> Instructions to follow: Find all lines with the word "were" in the material, then copy them.
[Opening Data supplied section]
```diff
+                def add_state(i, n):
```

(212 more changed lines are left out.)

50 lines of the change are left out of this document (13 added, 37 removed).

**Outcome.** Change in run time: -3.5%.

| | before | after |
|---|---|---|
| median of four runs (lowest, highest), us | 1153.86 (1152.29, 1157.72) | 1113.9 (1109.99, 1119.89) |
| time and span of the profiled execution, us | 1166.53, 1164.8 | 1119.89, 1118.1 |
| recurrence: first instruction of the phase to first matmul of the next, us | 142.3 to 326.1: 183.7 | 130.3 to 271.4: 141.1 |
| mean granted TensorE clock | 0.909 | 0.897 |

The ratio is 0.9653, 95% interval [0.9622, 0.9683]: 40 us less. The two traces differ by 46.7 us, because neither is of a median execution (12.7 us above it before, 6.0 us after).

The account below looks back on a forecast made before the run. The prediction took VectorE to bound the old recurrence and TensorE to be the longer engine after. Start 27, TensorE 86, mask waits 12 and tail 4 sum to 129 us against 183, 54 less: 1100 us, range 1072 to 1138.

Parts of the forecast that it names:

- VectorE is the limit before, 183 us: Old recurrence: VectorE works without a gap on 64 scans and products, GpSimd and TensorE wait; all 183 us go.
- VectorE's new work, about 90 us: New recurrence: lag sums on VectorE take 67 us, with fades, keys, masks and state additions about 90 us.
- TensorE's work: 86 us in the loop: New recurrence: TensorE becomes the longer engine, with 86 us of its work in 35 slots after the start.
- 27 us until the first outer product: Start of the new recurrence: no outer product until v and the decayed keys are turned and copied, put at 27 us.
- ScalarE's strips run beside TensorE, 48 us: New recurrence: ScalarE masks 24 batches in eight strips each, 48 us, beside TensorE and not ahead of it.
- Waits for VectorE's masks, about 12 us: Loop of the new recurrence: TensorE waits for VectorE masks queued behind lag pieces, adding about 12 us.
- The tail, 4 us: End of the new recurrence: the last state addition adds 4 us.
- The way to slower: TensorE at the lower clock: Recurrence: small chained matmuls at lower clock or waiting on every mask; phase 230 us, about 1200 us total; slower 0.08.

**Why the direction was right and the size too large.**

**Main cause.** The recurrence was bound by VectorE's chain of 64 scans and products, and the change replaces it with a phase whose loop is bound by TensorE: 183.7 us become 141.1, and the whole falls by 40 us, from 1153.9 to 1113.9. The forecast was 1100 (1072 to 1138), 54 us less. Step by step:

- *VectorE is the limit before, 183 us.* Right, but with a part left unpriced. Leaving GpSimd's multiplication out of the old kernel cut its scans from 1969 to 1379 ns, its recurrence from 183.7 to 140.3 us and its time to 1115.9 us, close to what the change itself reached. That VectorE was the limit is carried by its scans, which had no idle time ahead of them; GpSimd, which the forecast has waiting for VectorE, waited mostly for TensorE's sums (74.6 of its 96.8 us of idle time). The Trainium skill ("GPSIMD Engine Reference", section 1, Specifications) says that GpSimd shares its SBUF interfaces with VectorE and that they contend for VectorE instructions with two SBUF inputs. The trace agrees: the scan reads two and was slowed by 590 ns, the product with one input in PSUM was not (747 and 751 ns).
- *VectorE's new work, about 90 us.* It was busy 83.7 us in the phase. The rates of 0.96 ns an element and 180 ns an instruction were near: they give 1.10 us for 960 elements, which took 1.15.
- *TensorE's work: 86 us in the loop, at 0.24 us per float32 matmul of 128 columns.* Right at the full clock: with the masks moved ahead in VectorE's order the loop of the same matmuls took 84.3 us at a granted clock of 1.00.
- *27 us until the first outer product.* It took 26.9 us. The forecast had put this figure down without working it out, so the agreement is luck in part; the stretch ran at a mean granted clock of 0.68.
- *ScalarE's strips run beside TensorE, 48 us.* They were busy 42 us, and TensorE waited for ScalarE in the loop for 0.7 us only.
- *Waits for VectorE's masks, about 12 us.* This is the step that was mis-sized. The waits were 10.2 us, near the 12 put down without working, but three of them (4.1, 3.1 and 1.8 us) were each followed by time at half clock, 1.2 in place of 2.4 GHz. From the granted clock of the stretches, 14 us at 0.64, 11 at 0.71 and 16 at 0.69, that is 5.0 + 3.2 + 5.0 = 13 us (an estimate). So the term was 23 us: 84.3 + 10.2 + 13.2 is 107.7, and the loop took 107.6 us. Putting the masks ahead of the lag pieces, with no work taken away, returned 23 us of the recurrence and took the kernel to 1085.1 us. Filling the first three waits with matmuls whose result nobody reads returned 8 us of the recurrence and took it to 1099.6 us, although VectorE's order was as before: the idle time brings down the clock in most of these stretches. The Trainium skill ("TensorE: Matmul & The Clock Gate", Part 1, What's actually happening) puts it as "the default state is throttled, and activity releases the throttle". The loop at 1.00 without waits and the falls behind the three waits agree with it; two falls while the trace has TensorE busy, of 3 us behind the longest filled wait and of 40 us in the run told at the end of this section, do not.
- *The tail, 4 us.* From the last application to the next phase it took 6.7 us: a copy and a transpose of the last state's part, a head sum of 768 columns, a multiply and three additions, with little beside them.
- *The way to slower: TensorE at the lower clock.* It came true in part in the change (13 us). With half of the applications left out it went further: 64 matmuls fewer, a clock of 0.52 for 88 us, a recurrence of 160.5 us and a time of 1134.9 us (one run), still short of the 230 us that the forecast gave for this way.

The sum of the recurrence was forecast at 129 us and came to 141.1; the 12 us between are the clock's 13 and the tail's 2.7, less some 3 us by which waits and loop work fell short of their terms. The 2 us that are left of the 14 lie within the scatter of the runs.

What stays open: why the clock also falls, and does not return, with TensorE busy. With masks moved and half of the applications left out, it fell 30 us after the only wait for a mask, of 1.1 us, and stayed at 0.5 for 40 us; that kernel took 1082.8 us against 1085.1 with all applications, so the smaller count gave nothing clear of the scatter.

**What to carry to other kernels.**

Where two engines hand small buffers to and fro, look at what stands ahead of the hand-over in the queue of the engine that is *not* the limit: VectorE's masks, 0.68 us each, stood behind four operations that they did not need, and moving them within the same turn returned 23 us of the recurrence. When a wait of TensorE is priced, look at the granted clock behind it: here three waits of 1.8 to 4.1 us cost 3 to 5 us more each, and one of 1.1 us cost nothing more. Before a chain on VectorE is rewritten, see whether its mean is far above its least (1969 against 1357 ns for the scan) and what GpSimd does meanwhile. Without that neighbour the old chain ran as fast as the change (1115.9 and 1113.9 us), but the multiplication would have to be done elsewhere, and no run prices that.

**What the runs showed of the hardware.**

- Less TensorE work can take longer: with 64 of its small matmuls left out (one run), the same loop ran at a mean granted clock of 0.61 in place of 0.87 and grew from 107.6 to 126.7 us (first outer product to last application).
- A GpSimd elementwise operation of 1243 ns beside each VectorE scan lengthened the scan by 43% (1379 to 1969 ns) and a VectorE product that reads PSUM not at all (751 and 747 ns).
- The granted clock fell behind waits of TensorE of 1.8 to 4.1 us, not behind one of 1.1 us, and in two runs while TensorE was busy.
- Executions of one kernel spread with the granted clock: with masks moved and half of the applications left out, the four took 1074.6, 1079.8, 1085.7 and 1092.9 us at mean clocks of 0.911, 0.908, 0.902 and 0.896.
[Closing Data supplied section]
> Solution to the exercise:
- *VectorE's new work, about 90 us.* It was busy 83.7 us in the phase. The rates of 0.96 ns an element and 180 ns an instruction were near: they give 1.10 us for 960 elements, which took 1.15.
- *ScalarE's strips run beside TensorE, 48 us.* They were busy 42 us, and TensorE waited for ScalarE in the loop for 0.7 us only.
- *Waits for VectorE's masks, about 12 us.* This is the step that was mis-sized. The waits were 10.2 us, near the 12 put down without working, but three of them (4.1, 3.1 and 1.8 us) were each followed by time at half clock, 1.2 in place of 2.4 GHz. From the granted clock of the stretches, 14 us at 0.64, 11 at 0.71 and 16 at 0.69, that is 5.0 + 3.2 + 5.0 = 13 us (an estimate). So the term was 23 us: 84.3 + 10.2 + 13.2 is 107.7, and the loop took 107.6 us. Putting the masks ahead of the lag pieces, with no work taken away, returned 23 us of the recurrence and took the kernel to 1085.1 us. Filling the first three waits with matmuls whose result nobody reads returned 8 us of the recurrence and took it to 1099.6 us, although VectorE's order was as before: the idle time brings down the clock in most of these stretches. The Trainium skill ("TensorE: Matmul & The Clock Gate", Part 1, What's actually happening) puts it as "the default state is throttled, and activity releases the throttle". The loop at 1.00 without waits and the falls behind the three waits agree with it; two falls while the trace has TensorE busy, of 3 us behind the longest filled wait and of 40 us in the run told at the end of this section, do not.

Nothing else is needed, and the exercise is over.